NordStar Capital LP acquired Torstar Corp. by way of statutory plan of arrangement. Pursuant to which, NordStar Capital acquired all of the issued and outstanding Class A voting and Class B non-voting shares of Torstar for an aggregate consideration of approximately $60 million. Torstar’s shares were delisted from the Toronto Stock Exchange on August 6. Torstar has also ceased to be a reporting issuer under applicable Canadian securities laws.
Deal: Longshore Resources Ltd. acquires all outstanding shares of Rifle Shot, Steelhead, Primavera
Closing date: July 1, 2020
Firms involved:
Lawson Lundell LLP acted for Longshore
Legal team: Crispin Arthur, Carolyn Simpson, James Scott, Carson Falk, Holly Barker, Mona Yousif (securities/M&A), Nancy Diep (tax), Paul Negenman (energy), Dan Mowat-Rose (lending), Katy Allen (employment)

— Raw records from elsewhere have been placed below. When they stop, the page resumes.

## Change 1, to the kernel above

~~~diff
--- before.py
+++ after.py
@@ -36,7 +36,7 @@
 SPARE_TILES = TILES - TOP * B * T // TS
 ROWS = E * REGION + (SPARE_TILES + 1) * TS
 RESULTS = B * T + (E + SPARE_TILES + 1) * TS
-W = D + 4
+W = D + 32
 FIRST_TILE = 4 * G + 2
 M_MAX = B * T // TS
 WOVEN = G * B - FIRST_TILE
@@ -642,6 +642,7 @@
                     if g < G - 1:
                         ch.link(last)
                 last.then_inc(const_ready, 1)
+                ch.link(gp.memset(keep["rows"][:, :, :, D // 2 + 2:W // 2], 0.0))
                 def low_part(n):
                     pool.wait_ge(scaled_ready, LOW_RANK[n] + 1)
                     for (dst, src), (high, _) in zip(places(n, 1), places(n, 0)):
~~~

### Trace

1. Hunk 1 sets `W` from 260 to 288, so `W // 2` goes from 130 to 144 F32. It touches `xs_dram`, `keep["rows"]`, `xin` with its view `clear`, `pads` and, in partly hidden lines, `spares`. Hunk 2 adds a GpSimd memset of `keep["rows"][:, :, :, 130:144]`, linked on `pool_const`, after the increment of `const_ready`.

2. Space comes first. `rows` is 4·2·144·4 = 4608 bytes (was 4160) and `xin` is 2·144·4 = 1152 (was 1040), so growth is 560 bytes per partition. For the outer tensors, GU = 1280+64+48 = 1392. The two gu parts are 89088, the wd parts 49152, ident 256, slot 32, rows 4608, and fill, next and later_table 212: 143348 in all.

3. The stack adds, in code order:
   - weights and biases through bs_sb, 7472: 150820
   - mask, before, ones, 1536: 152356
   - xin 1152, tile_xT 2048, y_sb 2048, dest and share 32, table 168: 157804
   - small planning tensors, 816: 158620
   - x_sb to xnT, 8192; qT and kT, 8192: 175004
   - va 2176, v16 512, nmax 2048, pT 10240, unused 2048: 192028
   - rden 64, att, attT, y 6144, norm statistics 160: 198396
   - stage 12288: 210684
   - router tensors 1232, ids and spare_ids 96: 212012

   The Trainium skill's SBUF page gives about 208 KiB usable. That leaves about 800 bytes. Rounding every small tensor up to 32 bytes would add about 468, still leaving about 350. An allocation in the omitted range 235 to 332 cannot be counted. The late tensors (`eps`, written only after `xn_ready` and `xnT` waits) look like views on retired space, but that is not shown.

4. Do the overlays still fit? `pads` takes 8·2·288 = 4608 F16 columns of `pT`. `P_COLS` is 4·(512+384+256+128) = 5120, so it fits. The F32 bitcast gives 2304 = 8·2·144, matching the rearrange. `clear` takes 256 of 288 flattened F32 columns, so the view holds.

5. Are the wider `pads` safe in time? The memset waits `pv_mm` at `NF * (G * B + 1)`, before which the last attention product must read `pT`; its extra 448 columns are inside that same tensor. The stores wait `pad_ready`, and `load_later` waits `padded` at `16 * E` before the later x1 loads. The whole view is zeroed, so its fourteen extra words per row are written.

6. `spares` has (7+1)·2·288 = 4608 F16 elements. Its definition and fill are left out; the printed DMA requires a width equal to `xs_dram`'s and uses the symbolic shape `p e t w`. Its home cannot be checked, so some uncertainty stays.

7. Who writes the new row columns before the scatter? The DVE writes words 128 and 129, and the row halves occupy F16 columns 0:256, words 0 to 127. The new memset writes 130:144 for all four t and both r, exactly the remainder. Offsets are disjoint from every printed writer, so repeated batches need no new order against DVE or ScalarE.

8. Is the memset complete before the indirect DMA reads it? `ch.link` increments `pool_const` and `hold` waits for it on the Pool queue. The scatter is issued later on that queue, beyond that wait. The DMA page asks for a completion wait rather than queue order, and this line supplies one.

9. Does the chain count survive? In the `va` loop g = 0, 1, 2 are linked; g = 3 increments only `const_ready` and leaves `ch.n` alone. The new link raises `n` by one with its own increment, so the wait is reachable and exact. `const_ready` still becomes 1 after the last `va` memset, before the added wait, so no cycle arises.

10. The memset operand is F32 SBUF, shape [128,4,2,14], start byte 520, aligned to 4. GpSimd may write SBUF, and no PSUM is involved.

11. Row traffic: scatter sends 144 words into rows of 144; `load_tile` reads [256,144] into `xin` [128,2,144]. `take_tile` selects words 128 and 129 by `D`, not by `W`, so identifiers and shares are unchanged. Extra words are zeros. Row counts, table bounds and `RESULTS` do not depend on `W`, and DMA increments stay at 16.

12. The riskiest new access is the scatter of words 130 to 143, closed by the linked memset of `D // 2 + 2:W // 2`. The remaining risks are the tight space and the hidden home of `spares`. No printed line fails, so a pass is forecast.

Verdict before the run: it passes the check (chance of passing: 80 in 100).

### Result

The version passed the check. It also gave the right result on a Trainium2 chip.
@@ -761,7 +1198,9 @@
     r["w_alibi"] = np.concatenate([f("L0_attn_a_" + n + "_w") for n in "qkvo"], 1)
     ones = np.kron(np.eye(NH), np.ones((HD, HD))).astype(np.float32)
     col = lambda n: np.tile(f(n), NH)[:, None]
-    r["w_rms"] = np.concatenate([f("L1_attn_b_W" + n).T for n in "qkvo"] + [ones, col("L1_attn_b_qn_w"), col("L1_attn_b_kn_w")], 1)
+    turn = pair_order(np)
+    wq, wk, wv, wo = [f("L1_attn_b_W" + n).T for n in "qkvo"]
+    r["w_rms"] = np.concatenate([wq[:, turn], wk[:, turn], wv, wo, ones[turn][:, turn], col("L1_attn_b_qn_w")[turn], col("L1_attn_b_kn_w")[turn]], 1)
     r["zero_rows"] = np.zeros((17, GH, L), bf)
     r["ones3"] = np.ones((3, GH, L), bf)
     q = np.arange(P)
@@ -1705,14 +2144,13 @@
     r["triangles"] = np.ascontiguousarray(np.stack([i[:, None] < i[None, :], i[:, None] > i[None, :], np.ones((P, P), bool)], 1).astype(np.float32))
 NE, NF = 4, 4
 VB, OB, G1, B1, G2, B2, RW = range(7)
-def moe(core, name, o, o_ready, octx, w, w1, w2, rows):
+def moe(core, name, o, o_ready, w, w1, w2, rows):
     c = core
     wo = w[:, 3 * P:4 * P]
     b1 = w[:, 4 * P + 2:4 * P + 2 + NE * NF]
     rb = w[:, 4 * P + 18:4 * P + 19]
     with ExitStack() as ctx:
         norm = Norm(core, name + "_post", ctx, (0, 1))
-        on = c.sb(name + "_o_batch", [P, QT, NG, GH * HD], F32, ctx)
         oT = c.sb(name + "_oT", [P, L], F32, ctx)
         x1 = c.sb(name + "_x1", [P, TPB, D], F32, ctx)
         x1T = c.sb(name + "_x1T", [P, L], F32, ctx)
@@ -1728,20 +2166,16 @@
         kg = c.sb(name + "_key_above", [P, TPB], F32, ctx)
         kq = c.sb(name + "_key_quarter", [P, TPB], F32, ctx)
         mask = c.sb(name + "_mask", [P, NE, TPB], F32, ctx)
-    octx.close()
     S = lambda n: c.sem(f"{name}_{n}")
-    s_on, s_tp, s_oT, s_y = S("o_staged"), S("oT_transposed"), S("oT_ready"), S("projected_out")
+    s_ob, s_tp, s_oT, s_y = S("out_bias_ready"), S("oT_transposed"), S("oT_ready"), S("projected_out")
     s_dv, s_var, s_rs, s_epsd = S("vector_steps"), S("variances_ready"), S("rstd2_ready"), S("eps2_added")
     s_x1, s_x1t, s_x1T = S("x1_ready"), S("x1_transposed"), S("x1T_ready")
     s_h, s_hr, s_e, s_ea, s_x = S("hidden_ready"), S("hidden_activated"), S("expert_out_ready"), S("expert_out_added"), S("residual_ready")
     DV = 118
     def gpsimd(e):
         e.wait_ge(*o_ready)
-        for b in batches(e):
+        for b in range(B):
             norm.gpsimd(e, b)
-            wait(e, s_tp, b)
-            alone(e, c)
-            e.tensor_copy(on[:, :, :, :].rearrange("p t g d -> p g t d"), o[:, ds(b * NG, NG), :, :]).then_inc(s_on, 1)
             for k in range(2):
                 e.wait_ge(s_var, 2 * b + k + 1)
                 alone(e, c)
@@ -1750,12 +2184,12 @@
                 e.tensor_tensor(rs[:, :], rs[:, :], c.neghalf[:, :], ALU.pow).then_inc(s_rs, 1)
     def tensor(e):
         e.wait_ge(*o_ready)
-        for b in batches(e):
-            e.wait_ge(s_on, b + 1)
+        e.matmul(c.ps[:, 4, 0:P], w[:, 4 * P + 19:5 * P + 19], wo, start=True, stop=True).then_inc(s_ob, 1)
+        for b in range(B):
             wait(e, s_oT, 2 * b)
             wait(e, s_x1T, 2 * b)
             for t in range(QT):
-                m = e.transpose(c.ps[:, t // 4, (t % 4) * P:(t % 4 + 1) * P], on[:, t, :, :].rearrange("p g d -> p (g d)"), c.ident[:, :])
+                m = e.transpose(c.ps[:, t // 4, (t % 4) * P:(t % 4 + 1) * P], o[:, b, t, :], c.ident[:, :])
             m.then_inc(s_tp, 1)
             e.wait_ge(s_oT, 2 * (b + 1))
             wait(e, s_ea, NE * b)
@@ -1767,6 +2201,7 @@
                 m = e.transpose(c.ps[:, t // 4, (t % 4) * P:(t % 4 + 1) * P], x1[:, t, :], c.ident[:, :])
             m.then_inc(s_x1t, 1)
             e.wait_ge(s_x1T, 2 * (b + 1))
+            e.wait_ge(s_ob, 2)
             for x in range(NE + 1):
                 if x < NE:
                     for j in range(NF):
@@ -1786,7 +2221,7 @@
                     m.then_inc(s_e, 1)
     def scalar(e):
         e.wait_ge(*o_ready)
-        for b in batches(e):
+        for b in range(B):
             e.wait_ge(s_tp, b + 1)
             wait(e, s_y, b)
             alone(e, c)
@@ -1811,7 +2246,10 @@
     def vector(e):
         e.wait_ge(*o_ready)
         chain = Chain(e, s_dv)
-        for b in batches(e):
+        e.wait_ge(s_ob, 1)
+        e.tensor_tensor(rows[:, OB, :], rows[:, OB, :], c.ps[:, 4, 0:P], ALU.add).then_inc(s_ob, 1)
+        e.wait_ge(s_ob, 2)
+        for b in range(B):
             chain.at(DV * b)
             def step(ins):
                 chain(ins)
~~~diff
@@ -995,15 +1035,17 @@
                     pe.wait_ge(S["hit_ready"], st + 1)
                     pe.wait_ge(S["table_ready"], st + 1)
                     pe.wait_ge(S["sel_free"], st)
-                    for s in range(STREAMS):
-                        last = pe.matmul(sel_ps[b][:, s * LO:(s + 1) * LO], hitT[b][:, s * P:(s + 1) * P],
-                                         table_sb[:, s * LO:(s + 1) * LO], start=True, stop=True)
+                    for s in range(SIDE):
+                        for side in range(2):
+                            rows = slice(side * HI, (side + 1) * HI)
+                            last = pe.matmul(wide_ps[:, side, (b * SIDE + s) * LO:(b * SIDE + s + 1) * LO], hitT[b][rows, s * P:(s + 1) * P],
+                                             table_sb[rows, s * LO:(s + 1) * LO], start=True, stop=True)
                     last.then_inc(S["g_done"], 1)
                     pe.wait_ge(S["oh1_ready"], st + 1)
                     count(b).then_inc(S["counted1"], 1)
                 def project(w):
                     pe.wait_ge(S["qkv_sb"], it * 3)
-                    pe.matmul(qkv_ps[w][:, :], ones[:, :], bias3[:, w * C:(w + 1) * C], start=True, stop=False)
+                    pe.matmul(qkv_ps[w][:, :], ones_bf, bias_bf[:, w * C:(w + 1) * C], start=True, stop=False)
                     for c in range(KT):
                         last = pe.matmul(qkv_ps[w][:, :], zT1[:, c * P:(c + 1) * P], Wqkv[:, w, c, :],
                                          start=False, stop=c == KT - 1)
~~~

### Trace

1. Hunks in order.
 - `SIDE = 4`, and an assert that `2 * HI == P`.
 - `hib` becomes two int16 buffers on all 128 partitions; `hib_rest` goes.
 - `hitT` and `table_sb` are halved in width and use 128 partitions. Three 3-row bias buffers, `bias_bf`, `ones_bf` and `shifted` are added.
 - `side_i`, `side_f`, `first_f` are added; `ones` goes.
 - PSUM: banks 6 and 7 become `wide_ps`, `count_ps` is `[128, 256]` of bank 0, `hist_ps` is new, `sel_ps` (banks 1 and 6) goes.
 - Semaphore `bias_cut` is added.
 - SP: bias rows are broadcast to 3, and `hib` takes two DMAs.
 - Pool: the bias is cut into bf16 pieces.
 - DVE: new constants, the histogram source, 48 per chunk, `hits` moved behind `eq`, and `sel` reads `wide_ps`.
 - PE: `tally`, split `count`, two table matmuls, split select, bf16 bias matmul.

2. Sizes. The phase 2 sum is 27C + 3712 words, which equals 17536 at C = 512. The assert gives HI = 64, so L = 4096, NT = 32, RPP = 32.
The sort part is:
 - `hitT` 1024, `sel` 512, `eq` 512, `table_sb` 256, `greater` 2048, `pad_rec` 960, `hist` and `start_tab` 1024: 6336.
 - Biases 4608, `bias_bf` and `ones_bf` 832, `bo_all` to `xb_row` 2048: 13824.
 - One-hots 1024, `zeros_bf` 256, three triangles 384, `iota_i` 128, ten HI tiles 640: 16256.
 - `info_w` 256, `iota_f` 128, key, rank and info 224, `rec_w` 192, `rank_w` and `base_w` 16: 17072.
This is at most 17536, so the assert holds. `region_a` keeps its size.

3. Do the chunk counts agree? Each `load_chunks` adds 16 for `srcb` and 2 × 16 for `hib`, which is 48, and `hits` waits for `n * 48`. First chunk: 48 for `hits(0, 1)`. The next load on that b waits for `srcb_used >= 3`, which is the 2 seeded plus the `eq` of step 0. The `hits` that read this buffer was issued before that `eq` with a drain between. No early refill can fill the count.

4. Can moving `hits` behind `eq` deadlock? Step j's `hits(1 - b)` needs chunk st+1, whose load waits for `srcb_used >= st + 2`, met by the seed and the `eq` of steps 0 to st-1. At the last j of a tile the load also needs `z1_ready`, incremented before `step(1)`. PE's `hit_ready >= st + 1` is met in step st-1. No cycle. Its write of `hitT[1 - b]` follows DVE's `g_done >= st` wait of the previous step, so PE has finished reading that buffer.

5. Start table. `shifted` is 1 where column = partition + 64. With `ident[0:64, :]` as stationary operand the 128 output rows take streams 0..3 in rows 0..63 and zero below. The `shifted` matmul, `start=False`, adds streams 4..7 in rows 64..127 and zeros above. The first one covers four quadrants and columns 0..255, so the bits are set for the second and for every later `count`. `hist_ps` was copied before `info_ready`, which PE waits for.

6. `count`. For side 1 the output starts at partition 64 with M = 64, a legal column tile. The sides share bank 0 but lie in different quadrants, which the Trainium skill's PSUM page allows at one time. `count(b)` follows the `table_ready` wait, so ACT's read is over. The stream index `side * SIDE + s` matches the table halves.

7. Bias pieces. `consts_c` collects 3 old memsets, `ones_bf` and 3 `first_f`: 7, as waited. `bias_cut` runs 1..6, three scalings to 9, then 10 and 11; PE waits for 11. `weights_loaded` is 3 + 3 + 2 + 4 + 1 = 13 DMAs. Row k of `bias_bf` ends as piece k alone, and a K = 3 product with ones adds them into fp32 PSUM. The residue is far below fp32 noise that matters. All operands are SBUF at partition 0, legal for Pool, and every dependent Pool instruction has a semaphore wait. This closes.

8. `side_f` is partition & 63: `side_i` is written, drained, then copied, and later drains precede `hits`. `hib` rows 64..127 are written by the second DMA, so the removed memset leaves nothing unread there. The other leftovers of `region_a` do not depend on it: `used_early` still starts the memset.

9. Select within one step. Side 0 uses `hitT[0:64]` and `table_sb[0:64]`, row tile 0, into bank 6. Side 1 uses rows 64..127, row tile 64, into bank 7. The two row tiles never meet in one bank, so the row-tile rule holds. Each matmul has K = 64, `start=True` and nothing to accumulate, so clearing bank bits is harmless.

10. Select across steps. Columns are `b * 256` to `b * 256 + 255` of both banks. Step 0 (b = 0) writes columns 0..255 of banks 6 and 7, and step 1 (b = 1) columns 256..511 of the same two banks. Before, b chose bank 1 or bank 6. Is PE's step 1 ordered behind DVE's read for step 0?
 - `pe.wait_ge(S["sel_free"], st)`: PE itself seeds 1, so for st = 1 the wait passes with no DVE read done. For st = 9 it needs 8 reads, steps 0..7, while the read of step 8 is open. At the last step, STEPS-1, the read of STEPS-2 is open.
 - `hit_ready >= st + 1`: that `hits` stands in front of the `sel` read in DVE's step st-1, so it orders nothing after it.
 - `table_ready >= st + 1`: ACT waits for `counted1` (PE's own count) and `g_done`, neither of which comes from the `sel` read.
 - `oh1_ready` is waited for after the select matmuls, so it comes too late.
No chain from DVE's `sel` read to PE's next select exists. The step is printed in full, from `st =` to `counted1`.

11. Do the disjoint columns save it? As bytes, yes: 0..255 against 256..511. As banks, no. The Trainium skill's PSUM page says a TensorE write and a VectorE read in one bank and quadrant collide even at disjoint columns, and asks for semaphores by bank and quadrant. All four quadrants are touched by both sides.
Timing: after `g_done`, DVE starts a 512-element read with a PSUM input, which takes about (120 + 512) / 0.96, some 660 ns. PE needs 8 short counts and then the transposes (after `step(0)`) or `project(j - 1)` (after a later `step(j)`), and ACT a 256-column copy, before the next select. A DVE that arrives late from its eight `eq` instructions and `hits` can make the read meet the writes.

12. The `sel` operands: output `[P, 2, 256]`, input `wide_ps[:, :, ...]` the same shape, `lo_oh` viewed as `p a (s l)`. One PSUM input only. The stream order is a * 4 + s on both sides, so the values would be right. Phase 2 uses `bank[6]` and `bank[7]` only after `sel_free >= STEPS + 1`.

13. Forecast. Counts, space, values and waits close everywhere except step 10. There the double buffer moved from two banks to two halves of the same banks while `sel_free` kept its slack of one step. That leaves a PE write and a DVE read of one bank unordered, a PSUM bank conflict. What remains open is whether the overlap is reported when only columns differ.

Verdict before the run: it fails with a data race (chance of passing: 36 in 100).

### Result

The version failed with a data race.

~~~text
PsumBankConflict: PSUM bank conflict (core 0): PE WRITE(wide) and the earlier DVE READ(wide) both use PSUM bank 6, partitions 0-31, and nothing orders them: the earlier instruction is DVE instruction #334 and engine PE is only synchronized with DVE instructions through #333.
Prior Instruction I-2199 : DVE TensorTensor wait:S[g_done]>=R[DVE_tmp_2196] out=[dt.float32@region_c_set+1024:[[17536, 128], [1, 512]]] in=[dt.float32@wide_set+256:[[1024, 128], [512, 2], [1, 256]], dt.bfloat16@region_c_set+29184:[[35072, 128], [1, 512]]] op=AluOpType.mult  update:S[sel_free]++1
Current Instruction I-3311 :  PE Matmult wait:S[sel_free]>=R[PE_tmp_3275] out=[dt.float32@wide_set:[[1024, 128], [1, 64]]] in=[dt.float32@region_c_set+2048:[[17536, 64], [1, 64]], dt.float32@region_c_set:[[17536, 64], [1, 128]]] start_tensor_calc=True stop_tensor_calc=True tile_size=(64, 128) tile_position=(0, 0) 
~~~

Stikeman Elliot LLP acted for ARC Financial
Legal team: Craig Story, Haifeng Hu, Kayla Zachariassen, Chelsea Daku (securities/M&A), Julie D’Avingnon (tax), Susan Hutton, Jessica Rutledge (Competition Act)
Stikeman Elliot LLP acted for Rifle Shot
Legal team: Sony Gill, Mia Tritter, Ben Layton (securities/M&A)
Norton Rose Fulbright Canada LLP acted for Steelhead
Legal team: Justin Ferrara, Jennifer McPherson, Connor Kense (securities/M&A)
Norton Rose Fulbright Canada LLP acted for Primavera
Legal team: Kirk Litvenenko, Katherine MacPhail (securities/M&A)
Longshore Resources Ltd. (Longshore) completed its acquisition of all of the outstanding shares of Rifle Shot Oil Corp. (Rifle Shot), Steelhead Petroleum Ltd. (Steelhead) and Primavera Resources Corp. (Primavera) by way of an amalgamation agreement. The transaction represented a significant consolidation of the four ARC Financial portfolio companies. Upon closing of the transaction, Longshore has current productive capacity of over 14,000 boe/d (75% oil weighted) with production in Alberta, British Columbia and Saskatchewan.